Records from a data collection
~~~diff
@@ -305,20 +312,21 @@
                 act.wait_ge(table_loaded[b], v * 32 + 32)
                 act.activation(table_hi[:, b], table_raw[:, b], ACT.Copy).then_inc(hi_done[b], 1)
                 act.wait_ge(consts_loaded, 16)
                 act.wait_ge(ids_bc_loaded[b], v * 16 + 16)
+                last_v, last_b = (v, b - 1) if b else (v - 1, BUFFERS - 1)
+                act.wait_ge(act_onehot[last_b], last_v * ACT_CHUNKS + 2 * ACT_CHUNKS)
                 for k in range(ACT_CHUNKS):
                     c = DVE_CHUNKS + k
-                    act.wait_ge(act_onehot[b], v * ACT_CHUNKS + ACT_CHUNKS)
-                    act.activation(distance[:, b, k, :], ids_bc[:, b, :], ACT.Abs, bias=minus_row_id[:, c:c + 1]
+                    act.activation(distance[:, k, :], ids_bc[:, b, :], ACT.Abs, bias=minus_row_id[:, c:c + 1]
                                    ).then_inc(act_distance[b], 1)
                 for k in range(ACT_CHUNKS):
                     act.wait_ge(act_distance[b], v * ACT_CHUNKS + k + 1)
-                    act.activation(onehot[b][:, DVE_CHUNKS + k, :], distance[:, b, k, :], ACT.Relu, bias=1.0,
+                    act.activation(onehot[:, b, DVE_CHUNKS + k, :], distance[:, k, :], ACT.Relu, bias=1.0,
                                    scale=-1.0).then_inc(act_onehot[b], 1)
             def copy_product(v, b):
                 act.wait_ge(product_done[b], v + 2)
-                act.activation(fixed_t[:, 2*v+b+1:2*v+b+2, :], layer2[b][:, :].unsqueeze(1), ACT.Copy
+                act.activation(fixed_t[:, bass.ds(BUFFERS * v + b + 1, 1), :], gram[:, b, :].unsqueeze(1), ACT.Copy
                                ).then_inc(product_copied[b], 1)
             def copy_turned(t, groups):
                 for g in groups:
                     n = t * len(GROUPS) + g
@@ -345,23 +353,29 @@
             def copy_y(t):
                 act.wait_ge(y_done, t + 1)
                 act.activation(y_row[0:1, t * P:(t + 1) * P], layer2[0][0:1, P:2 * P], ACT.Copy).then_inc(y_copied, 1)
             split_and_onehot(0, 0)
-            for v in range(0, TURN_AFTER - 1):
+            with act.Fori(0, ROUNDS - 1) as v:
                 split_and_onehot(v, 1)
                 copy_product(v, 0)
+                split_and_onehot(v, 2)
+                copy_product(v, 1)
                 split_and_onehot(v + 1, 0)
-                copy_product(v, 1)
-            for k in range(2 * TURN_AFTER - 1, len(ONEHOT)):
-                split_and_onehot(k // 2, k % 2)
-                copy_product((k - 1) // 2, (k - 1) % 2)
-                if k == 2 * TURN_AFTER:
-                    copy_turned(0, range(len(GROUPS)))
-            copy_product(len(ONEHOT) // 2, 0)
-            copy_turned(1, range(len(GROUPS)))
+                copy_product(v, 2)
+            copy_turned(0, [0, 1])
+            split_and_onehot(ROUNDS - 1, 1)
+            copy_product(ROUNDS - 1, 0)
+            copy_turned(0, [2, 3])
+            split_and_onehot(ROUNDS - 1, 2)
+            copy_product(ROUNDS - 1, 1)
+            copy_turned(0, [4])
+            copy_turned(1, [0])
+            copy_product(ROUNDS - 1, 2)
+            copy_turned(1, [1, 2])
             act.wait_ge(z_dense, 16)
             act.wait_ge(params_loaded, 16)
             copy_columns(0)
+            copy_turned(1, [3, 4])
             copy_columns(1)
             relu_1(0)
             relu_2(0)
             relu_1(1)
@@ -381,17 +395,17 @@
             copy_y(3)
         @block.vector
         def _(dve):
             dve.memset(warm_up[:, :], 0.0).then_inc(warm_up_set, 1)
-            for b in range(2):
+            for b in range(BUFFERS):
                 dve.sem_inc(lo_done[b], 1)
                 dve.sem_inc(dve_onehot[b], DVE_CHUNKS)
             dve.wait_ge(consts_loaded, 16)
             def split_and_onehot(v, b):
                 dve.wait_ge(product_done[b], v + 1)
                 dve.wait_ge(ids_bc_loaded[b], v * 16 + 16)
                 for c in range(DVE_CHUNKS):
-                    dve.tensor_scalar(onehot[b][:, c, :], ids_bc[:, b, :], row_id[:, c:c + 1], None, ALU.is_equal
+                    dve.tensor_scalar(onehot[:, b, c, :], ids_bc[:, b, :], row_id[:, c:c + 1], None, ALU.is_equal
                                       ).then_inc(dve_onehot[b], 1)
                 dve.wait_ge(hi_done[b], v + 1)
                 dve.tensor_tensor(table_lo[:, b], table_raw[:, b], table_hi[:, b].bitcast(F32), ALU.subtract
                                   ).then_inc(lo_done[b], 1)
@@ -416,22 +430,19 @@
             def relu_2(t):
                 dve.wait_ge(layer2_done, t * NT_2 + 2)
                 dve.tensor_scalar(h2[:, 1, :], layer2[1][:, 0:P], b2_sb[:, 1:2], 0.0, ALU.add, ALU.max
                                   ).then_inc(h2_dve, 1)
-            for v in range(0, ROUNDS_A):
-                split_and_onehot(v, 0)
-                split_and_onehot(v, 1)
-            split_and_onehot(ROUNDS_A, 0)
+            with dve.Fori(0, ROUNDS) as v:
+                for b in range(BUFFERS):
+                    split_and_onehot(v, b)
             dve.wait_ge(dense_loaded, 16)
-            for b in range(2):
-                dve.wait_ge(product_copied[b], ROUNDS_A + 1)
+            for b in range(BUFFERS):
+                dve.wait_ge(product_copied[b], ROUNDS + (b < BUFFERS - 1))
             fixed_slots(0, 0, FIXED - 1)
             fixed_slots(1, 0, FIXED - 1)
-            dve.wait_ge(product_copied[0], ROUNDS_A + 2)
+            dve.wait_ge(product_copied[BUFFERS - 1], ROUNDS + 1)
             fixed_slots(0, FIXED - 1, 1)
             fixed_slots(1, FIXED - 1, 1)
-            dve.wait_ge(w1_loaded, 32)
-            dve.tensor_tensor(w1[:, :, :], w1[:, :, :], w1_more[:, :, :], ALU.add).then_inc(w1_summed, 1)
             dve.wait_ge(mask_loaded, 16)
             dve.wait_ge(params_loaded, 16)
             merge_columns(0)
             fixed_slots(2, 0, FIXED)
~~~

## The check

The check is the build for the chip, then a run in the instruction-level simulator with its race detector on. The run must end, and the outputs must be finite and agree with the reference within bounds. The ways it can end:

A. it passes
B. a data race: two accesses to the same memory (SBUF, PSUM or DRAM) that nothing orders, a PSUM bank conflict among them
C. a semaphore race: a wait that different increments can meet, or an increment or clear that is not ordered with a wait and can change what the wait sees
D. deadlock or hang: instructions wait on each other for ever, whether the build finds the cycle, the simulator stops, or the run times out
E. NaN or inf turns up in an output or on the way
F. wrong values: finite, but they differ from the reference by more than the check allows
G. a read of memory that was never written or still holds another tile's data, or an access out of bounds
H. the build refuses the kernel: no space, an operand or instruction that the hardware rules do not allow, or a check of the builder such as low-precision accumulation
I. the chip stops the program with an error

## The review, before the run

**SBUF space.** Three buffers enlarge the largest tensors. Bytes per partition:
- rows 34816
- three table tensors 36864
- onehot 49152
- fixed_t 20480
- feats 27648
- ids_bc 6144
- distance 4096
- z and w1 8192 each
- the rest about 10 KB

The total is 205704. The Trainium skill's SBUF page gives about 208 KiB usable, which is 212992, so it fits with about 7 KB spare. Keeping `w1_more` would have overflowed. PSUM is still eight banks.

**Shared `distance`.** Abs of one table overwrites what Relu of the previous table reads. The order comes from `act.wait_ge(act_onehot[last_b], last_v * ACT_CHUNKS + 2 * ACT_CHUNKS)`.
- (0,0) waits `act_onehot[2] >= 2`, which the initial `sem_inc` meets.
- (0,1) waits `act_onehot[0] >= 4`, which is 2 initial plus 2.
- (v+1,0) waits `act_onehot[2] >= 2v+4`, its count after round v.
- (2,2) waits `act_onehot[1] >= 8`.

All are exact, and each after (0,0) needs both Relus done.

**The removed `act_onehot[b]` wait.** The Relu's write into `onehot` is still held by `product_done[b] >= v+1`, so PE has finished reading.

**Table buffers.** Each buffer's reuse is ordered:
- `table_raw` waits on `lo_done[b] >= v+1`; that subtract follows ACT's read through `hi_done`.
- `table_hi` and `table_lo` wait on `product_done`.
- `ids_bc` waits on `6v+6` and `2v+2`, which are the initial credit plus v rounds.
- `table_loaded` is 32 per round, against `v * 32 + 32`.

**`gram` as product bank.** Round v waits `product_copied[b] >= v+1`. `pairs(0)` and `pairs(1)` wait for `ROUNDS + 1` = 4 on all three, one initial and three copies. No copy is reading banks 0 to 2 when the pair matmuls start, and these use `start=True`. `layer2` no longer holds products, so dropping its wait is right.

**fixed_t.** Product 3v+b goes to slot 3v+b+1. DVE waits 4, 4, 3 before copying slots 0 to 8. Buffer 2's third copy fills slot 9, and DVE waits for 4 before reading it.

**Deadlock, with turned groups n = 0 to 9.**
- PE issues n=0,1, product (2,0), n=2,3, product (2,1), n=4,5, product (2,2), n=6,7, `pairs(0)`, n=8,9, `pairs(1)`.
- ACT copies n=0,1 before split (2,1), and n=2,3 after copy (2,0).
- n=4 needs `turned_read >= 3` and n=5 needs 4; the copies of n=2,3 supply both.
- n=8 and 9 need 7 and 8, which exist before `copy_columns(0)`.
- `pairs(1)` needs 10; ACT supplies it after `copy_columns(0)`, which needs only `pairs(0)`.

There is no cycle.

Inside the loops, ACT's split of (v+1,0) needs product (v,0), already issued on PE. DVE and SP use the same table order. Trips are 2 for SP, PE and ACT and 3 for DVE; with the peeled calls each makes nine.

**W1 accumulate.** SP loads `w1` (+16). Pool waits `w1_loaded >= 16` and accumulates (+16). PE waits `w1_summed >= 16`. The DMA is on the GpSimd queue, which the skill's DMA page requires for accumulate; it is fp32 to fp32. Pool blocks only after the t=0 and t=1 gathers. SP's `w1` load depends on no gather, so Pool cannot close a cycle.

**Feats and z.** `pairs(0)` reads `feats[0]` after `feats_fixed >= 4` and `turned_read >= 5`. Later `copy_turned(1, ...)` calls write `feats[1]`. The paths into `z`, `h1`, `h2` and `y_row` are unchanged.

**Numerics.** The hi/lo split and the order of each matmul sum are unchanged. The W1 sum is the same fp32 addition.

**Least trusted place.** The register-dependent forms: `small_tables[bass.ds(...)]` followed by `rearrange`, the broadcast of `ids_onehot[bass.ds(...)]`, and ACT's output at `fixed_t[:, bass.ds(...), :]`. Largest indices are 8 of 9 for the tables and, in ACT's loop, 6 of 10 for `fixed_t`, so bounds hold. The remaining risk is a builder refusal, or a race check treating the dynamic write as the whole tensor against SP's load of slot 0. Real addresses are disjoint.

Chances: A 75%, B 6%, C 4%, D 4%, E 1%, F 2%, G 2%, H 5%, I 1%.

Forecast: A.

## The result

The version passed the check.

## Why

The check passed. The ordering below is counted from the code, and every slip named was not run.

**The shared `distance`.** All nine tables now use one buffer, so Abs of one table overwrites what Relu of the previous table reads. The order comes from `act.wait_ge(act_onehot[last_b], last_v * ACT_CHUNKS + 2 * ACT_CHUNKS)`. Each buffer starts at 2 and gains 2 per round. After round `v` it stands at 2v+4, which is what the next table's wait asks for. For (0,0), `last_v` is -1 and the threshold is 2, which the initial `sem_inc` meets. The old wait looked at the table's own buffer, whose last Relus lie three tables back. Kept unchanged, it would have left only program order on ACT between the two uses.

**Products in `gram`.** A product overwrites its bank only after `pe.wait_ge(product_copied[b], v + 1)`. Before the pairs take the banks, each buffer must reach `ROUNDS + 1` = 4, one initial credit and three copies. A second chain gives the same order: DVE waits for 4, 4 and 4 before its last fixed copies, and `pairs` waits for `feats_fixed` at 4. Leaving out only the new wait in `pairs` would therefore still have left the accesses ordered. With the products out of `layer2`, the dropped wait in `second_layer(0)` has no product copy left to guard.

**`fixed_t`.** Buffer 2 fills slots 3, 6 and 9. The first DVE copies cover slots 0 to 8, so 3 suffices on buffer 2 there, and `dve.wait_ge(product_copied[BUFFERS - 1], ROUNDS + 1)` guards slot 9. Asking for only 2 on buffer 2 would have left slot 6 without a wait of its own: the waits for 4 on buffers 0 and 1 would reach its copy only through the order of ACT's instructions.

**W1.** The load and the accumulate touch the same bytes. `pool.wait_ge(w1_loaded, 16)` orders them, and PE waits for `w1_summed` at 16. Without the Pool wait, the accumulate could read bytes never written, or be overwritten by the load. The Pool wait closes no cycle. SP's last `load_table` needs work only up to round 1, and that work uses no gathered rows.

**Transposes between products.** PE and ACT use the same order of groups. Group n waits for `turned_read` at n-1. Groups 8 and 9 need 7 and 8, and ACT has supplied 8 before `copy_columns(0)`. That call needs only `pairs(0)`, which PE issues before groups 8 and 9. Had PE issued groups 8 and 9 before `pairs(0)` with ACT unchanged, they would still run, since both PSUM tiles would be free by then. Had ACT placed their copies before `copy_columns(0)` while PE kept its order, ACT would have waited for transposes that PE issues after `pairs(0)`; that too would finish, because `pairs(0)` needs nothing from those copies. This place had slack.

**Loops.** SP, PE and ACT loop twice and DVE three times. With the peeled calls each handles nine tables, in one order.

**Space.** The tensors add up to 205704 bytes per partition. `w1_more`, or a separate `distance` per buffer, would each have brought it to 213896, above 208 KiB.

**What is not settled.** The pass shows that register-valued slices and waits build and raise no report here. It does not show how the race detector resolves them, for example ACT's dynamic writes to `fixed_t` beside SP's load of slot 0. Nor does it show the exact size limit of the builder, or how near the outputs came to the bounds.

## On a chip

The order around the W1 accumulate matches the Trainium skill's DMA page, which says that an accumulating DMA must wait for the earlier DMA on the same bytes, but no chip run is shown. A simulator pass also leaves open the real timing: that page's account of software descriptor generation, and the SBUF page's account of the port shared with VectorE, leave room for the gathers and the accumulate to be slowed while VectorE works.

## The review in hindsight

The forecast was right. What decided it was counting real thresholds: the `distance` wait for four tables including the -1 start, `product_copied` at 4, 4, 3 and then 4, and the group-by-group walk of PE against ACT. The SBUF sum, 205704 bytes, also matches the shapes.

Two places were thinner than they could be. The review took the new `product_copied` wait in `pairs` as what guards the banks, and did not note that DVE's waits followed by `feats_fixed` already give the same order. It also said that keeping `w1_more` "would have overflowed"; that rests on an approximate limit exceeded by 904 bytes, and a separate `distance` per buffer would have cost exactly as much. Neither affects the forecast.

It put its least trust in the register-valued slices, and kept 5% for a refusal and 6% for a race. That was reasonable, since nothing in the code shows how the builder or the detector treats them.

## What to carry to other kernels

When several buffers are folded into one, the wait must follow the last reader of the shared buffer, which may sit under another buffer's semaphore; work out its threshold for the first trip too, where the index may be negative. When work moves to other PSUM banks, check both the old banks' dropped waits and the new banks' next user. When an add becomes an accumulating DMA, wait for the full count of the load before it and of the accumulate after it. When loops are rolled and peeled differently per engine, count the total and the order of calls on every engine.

> [Task brief]:
Send back the lines of the records word for word, from the very first through the line containing "in range(0, TURN_AFTER".

> [Response]:
~~~diff
@@ -305,20 +312,21 @@
                 act.wait_ge(table_loaded[b], v * 32 + 32)
                 act.activation(table_hi[:, b], table_raw[:, b], ACT.Copy).then_inc(hi_done[b], 1)
                 act.wait_ge(consts_loaded, 16)
                 act.wait_ge(ids_bc_loaded[b], v * 16 + 16)
+                last_v, last_b = (v, b - 1) if b else (v - 1, BUFFERS - 1)
+                act.wait_ge(act_onehot[last_b], last_v * ACT_CHUNKS + 2 * ACT_CHUNKS)
                 for k in range(ACT_CHUNKS):
                     c = DVE_CHUNKS + k
-                    act.wait_ge(act_onehot[b], v * ACT_CHUNKS + ACT_CHUNKS)
-                    act.activation(distance[:, b, k, :], ids_bc[:, b, :], ACT.Abs, bias=minus_row_id[:, c:c + 1]
+                    act.activation(distance[:, k, :], ids_bc[:, b, :], ACT.Abs, bias=minus_row_id[:, c:c + 1]
                                    ).then_inc(act_distance[b], 1)
                 for k in range(ACT_CHUNKS):
                     act.wait_ge(act_distance[b], v * ACT_CHUNKS + k + 1)
-                    act.activation(onehot[b][:, DVE_CHUNKS + k, :], distance[:, b, k, :], ACT.Relu, bias=1.0,
+                    act.activation(onehot[:, b, DVE_CHUNKS + k, :], distance[:, k, :], ACT.Relu, bias=1.0,
                                    scale=-1.0).then_inc(act_onehot[b], 1)
             def copy_product(v, b):
                 act.wait_ge(product_done[b], v + 2)
-                act.activation(fixed_t[:, 2*v+b+1:2*v+b+2, :], layer2[b][:, :].unsqueeze(1), ACT.Copy
+                act.activation(fixed_t[:, bass.ds(BUFFERS * v + b + 1, 1), :], gram[:, b, :].unsqueeze(1), ACT.Copy
                                ).then_inc(product_copied[b], 1)
             def copy_turned(t, groups):
                 for g in groups:
                     n = t * len(GROUPS) + g
@@ -345,23 +353,29 @@
             def copy_y(t):
                 act.wait_ge(y_done, t + 1)
                 act.activation(y_row[0:1, t * P:(t + 1) * P], layer2[0][0:1, P:2 * P], ACT.Copy).then_inc(y_copied, 1)
             split_and_onehot(0, 0)
-            for v in range(0, TURN_AFTER - 1):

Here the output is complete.